*** Data excerpts ***

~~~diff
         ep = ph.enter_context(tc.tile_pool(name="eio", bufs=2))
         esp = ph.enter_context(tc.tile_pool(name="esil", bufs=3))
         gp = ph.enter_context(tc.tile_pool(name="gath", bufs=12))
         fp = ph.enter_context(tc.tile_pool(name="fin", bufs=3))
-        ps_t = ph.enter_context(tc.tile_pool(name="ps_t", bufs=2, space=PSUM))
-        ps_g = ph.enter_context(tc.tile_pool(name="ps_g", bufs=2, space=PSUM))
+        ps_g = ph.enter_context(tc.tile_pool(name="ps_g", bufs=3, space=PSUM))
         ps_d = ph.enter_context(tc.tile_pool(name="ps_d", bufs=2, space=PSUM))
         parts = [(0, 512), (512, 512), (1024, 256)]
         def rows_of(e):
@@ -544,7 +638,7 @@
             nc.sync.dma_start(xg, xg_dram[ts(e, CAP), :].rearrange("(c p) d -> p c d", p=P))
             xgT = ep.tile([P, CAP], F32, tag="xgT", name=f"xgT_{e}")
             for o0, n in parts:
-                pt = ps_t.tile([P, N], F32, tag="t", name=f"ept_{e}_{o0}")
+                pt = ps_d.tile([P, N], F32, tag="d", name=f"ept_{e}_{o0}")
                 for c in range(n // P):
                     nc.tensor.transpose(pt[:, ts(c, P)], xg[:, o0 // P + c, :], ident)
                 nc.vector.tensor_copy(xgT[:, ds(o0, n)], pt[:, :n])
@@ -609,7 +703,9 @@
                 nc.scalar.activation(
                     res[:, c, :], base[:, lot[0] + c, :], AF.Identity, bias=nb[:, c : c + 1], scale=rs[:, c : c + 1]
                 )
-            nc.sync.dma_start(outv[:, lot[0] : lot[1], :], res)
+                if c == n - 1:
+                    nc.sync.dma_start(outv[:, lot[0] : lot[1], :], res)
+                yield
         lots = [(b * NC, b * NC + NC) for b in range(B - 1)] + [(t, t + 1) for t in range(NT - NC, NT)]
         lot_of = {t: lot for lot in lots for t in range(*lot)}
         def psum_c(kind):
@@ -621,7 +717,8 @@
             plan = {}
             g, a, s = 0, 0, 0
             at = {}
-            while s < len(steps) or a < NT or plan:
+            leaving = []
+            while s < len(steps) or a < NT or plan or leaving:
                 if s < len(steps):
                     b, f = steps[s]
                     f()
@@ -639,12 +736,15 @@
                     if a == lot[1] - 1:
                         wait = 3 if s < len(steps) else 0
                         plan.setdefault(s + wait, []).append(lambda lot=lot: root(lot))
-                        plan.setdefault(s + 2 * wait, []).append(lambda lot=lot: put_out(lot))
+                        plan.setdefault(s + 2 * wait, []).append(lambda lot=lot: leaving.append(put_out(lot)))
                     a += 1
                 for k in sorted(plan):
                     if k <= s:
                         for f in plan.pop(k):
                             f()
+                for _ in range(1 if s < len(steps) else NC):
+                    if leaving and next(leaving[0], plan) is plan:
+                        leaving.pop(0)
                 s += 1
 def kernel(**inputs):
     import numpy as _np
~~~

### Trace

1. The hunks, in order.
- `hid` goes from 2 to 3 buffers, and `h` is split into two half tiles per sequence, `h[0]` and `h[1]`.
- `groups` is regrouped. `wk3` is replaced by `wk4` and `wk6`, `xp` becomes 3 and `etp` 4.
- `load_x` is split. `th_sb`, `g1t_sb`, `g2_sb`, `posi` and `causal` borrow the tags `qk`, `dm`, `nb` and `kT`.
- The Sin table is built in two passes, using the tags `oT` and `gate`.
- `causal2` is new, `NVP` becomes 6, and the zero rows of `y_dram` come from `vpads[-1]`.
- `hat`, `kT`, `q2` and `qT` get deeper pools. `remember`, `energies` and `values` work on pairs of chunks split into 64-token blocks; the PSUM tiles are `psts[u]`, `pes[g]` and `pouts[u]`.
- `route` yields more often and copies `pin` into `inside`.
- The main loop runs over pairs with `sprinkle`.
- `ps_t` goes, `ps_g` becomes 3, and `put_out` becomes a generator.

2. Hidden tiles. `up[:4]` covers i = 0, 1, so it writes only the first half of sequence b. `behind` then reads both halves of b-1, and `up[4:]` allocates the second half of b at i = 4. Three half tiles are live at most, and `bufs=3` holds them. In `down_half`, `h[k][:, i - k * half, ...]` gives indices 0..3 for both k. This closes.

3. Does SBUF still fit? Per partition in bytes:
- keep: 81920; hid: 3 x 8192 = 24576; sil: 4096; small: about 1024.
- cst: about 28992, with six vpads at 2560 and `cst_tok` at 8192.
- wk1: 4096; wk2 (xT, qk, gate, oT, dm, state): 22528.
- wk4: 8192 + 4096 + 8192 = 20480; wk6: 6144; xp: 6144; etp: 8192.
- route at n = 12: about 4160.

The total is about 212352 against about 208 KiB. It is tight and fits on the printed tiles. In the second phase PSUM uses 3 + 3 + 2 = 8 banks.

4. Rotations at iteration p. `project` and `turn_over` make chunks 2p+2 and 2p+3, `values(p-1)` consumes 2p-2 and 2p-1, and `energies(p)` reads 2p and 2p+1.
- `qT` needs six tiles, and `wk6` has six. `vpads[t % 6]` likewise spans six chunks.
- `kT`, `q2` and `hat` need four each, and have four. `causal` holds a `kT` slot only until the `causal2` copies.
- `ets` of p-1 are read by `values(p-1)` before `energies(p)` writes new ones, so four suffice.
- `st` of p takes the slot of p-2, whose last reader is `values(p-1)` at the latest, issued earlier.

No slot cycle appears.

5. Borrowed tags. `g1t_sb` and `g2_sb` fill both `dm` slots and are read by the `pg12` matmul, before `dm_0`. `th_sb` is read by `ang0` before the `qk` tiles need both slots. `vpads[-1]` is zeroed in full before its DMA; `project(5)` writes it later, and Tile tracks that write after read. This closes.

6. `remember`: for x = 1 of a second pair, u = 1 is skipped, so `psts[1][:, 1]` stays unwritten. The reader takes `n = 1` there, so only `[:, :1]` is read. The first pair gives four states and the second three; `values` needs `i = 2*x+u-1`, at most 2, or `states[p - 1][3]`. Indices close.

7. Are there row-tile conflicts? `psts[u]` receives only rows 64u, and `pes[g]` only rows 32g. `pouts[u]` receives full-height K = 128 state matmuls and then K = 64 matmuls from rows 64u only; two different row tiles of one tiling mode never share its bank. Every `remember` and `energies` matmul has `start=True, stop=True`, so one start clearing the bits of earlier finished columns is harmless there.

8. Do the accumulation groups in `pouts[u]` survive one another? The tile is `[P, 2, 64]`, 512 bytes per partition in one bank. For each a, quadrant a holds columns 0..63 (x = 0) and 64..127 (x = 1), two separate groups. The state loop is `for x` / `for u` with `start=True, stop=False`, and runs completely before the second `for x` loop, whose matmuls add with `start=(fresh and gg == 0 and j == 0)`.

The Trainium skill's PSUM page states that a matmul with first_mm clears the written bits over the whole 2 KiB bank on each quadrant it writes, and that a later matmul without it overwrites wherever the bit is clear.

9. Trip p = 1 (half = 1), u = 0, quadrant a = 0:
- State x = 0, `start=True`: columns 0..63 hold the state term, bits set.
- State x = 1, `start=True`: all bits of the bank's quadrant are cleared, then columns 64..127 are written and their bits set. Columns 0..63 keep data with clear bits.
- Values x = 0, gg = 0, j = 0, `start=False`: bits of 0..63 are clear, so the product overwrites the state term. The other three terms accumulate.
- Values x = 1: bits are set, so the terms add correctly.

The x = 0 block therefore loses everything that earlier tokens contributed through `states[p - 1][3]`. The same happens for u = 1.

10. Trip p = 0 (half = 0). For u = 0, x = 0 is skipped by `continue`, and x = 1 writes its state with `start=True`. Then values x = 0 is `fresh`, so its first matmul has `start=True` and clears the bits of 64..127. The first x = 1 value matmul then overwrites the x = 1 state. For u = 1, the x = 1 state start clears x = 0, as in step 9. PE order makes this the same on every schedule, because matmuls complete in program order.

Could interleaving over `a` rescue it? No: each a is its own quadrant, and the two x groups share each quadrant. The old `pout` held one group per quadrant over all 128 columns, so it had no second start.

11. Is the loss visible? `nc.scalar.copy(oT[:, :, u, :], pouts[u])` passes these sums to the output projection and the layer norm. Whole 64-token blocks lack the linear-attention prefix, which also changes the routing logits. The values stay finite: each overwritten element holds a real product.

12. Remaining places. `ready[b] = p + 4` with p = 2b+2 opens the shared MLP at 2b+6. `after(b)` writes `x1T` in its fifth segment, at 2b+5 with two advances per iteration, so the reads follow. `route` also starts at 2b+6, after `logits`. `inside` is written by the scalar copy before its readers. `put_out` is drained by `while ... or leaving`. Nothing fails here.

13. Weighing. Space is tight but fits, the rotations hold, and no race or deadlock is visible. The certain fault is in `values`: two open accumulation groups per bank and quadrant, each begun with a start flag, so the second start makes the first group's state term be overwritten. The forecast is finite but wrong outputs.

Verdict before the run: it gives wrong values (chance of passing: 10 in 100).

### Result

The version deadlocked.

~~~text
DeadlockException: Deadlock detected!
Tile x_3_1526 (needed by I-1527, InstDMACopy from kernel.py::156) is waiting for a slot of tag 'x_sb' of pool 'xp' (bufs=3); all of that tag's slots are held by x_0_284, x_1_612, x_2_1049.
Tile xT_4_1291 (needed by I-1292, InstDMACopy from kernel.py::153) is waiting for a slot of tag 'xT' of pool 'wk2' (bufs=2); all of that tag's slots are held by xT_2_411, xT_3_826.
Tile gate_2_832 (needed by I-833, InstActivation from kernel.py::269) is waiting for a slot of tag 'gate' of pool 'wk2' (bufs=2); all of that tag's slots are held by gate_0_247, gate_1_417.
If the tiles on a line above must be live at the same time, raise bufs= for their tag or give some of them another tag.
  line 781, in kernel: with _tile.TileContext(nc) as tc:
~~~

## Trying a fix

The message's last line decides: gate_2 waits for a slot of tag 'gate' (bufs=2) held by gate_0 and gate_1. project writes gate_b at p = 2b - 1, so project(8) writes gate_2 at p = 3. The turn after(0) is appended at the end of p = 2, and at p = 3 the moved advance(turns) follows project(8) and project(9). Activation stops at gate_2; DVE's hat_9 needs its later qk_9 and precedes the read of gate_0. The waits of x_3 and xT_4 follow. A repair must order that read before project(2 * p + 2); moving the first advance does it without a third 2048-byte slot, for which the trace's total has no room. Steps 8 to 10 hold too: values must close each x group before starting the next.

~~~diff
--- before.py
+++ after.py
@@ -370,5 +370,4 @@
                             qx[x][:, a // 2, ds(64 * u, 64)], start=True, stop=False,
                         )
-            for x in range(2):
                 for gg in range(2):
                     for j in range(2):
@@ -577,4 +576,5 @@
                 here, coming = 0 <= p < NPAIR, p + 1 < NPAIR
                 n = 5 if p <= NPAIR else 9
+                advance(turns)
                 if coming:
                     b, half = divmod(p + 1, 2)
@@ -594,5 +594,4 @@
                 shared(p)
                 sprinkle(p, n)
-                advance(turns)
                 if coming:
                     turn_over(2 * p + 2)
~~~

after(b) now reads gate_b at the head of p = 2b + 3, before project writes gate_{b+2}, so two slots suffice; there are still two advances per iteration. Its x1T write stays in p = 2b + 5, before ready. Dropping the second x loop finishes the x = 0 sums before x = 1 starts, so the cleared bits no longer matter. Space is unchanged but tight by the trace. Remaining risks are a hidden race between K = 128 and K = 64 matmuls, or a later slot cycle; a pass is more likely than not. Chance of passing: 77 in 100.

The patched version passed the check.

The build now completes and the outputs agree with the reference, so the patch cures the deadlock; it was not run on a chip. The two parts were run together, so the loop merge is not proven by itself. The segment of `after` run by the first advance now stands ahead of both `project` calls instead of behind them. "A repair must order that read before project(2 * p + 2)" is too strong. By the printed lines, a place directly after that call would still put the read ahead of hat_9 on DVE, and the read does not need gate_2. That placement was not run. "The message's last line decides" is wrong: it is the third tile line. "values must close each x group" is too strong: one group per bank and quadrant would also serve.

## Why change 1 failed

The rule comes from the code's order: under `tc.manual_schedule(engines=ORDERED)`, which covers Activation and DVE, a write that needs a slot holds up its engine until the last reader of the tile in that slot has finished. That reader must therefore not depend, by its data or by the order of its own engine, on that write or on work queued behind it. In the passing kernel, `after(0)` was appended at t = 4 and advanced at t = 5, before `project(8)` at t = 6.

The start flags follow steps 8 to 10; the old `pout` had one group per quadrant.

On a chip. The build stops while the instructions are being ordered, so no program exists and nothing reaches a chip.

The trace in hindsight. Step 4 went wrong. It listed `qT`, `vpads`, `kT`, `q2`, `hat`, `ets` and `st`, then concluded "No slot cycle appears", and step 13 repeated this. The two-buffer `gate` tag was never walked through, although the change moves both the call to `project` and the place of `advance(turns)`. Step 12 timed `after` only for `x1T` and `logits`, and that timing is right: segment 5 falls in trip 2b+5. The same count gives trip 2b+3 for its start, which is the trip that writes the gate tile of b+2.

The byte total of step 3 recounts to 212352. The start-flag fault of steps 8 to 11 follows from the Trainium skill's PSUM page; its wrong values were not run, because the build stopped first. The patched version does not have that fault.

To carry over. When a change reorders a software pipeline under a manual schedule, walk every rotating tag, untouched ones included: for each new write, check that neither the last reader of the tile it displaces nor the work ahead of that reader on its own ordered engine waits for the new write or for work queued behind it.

***

> **Problem details**: Once you find the line with "- cst: about" above, print it and every line after it up to and including the line with "so four suffice.", exactly as written and nothing else.

> **Exercise solution**:
- cst: about 28992, with six vpads at 2560 and `cst_tok` at 8192.
- wk1: 4096; wk2 (xT, qk, gate, oT, dm, state): 22528.
- wk4: 8192 + 4096 + 8192 = 20480; wk6: 6144; xp: 6144; etp: 8192.
- route at n = 12: about 4160.

The total is about 212352 against about 208 KiB. It is tight and fits on the printed tiles. In the second phase PSUM uses 3 + 3 + 2 = 8 banks.

4. Rotations at iteration p. `project` and `turn_over` make chunks 2p+2 and 2p+3, `values(p-1)` consumes 2p-2 and 2p-1, and `energies(p)` reads 2p and 2p+1.
- `qT` needs six tiles, and `wk6` has six. `vpads[t % 6]` likewise spans six chunks.
- `kT`, `q2` and `hat` need four each, and have four. `causal` holds a `kT` slot only until the `causal2` copies.
- `ets` of p-1 are read by `values(p-1)` before `energies(p)` writes new ones, so four suffice.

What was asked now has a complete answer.